The Spirit searches all things, even the
deep things of God. 11 For who among men knows the thoughts of a
man except the man's spirit within him? In the same way no one knows the
thoughts of God except the Spirit of God. 12 We have not received the spirit of the world
but the Spirit who is from God, that we may understand what God has freely
given us. 13 This is what we speak, not in words taught us
by human wisdom but in words taught by the Spirit, expressing spiritual truths
in spiritual words. 14 The man without the Spirit does not accept
the things that come from the Spirit of God, for they are foolishness to him,
and he cannot understand them, because they are spiritually discerned. 15 The spiritual man
makes judgments about all things, but he himself is not subject to any man's
judgment:
1CO 2:16 "For who has known the mind of the Lord
that he may instruct him?"
But
we have the mind of Christ.
When we think of the wisdom of the
Greeks we normally think of philosophical wisdom. Greek philosophers included
Socrates, Plato, Aristotle, Zeno, and Epicurus, to name just some of the better
known Greeks. However, in addition to philosophical wisdom many Greeks
participated in what we know as “mystery religions” that taught the wisdom of
special mysteries to those who were initiated into them.
In 1 Corinthians 1:17 – 31 Paul
makes it clear that the preaching of the Cross of Christ does not consist in
using words of wisdom (1:17), that
God has made foolish the wisdom of this
world (1:20), and that the Greeks are always seeking after wisdom (1:22), and that therefore Christ crucified is
to the Greeks foolishness (1:23).
Then in 1:30 we are told that Christ is to be our wisdom.

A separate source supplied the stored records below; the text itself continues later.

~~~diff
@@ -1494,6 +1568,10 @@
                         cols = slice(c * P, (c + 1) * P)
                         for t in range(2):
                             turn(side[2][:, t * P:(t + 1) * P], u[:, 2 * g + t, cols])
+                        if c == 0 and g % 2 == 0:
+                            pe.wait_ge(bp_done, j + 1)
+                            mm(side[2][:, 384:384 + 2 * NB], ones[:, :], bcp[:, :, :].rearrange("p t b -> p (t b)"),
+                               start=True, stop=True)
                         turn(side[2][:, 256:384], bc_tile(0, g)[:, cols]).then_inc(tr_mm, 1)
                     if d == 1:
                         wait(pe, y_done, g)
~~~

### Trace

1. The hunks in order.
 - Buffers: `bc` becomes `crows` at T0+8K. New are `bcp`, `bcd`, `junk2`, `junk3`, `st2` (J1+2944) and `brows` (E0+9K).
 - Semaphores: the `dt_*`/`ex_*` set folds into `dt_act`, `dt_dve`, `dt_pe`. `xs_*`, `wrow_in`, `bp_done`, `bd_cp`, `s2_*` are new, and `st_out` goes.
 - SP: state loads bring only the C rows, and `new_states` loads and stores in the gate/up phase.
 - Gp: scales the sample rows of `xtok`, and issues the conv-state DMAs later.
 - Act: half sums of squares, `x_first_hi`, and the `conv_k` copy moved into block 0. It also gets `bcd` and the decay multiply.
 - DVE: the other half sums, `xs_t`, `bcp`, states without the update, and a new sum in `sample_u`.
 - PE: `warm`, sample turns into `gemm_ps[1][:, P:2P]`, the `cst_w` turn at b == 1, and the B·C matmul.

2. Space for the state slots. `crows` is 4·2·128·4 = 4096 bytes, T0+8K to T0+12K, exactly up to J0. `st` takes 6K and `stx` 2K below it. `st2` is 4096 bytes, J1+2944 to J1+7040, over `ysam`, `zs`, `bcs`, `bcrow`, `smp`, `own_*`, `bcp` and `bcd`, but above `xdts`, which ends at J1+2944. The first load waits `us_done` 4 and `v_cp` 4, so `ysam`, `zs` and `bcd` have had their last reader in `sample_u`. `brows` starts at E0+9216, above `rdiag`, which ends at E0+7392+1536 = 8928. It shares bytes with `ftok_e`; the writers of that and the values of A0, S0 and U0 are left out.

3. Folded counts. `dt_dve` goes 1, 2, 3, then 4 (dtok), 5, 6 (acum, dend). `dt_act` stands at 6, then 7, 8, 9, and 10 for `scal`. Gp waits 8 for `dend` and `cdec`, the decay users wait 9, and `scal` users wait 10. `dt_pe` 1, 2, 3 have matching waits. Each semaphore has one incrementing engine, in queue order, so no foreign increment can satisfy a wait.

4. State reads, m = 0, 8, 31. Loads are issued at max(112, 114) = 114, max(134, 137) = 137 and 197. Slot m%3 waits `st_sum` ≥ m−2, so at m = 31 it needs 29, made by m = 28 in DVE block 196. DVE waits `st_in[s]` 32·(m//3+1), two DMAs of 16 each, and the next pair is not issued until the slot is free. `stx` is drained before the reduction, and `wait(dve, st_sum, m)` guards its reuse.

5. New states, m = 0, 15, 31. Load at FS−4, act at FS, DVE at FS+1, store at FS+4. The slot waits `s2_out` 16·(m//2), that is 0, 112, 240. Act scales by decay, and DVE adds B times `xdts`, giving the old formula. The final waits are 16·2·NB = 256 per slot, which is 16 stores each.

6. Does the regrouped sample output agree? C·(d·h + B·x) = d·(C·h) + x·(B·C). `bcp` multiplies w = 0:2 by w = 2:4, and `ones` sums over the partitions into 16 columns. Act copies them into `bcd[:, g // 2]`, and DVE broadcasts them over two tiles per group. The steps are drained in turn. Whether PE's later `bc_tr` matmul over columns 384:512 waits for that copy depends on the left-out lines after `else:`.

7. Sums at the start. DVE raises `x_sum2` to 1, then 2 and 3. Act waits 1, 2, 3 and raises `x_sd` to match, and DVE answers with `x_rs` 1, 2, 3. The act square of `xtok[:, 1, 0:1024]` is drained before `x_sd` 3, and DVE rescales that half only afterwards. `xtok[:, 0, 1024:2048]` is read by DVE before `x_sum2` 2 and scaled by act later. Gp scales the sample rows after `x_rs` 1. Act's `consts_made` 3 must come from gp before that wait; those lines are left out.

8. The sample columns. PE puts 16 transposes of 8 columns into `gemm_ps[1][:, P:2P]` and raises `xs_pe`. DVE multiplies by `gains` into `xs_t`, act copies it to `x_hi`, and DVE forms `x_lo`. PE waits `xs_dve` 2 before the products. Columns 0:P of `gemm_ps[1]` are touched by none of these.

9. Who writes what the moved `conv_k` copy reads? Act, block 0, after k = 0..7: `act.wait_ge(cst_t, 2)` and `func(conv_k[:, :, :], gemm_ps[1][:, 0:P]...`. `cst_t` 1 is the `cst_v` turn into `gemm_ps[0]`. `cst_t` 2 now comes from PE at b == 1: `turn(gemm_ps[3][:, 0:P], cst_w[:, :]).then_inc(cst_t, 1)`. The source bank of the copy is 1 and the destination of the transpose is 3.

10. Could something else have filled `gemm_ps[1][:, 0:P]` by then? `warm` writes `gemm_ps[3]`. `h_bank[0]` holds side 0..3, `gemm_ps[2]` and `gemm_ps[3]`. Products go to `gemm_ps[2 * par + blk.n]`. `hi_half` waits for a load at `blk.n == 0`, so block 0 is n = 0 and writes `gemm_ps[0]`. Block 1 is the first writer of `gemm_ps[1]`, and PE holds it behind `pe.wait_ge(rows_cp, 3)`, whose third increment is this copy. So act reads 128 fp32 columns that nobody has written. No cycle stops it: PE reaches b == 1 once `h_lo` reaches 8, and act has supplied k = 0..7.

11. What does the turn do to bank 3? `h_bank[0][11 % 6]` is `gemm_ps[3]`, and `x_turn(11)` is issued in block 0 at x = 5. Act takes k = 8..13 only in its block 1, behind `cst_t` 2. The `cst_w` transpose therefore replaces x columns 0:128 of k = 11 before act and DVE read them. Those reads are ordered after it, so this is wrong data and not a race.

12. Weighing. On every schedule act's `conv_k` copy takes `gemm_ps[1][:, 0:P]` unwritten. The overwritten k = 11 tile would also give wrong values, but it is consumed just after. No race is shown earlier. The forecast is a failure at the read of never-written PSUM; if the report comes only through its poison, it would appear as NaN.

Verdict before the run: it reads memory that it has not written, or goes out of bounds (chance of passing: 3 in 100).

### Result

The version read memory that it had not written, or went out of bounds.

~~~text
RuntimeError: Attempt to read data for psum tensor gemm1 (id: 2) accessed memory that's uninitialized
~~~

Paul continues his contrast between
Christ and the Cross versus the wisdom of men in Chapter Two. In verse one he
tells us that he didn’t use eloquence or
superior wisdom when he taught the Corinthians, in verse four he writes
that his preaching was not with wise and persuasive words, and then
in verse five Paul tells us that his goal was that the faith of the Corinthians
might not rest on men's wisdom, but on
God's power.
Up until verse five of Chapter Two
of 1 Corinthians we might think that Paul had something against learning and
wisdom. It wasn’t, however, that Paul was against learning and wisdom, it was
the kind of learning and wisdom that
Paul was against when it comes to knowing God, for in verse six Paul focuses
our attention on another kind of wisdom:
We do, however, speak a
message of wisdom among the mature, but not the wisdom of this age or of the
rulers of this age, who are coming to nothing. 7 No, we speak of God's secret wisdom, a wisdom
that has been hidden and that God destined for our glory before time began.
So
we are not to “check our minds at the door” when we approach the Bible, because
God has given us minds to use, but our minds alone cannot understand the Bible
because, once again, it is God’s Book.
In
2:11 Paul points out that man knows about man and that God knows about God and
in verse 12 we’re told that those who trust in Christ have been given God’s
Spirit in order that we may understand
what God has freely given us. Verse 13 teaches us that God’s Spirit teaches
us spiritual truths in spiritual words.
Another way to translate the thought in verse 13 is, combining spiritual thoughts with spiritual words.
Then
in verse 14 Paul writes that the man
without the Spirit (or the natural
man/woman) cannot understand and accept the things that come from God, because
the things that come from God are things that are spiritually discerned (understood).
While
the chapter concludes with the statement that we have the mind of Christ, it is important to note that Paul’s
argument carries over into Chapter Three in which he points out that he can’t
talk to the Corinthians as spiritual people because they are still acting like
babies – but that is beyond our focus in this study.
So
what is Paul saying in 1 Corinthians Chapter Two that relates to how to study
the Bible and why is it important?
He
isn’t saying that we shouldn’t think,
he isn’t saying that we shouldn’t use
wisdom, he isn’t saying that God
doesn’t want us to understand spiritual things.
He
is saying that our thinking should be
under the influence of the Spirit of God, he is saying that our wisdom must be the wisdom that comes from God,
and he is saying that God wants us to
know the things that He has freely given to us.
He
is also saying that God uses spiritual words and concepts and images, and by
extension when we try to pull the things of God down into the natural or human
realm that we won’t understand them, that we’ll view them the wrong way, and
that they will become foolish to us. We won’t understand why God says the
things He does if we look at them according to human understanding.
This
is another reason why lay-of-the-land reading
is so important. The more we read the Bible the more our thoughts and
thought patterns are formed according to Scripture, and the more our thoughts
can become like God’s thoughts. The more we read the Bible the better able
we are, in partnership with the Holy Spirit, to put the pieces together, to
compare spiritual things with spiritual things – and not to compare spiritual
things with natural things in our human understanding.
God
says, “As the heavens are higher than the earth, so are my ways higher than
your ways and my thoughts than your thoughts,” Isaiah 55:9.
To be continued...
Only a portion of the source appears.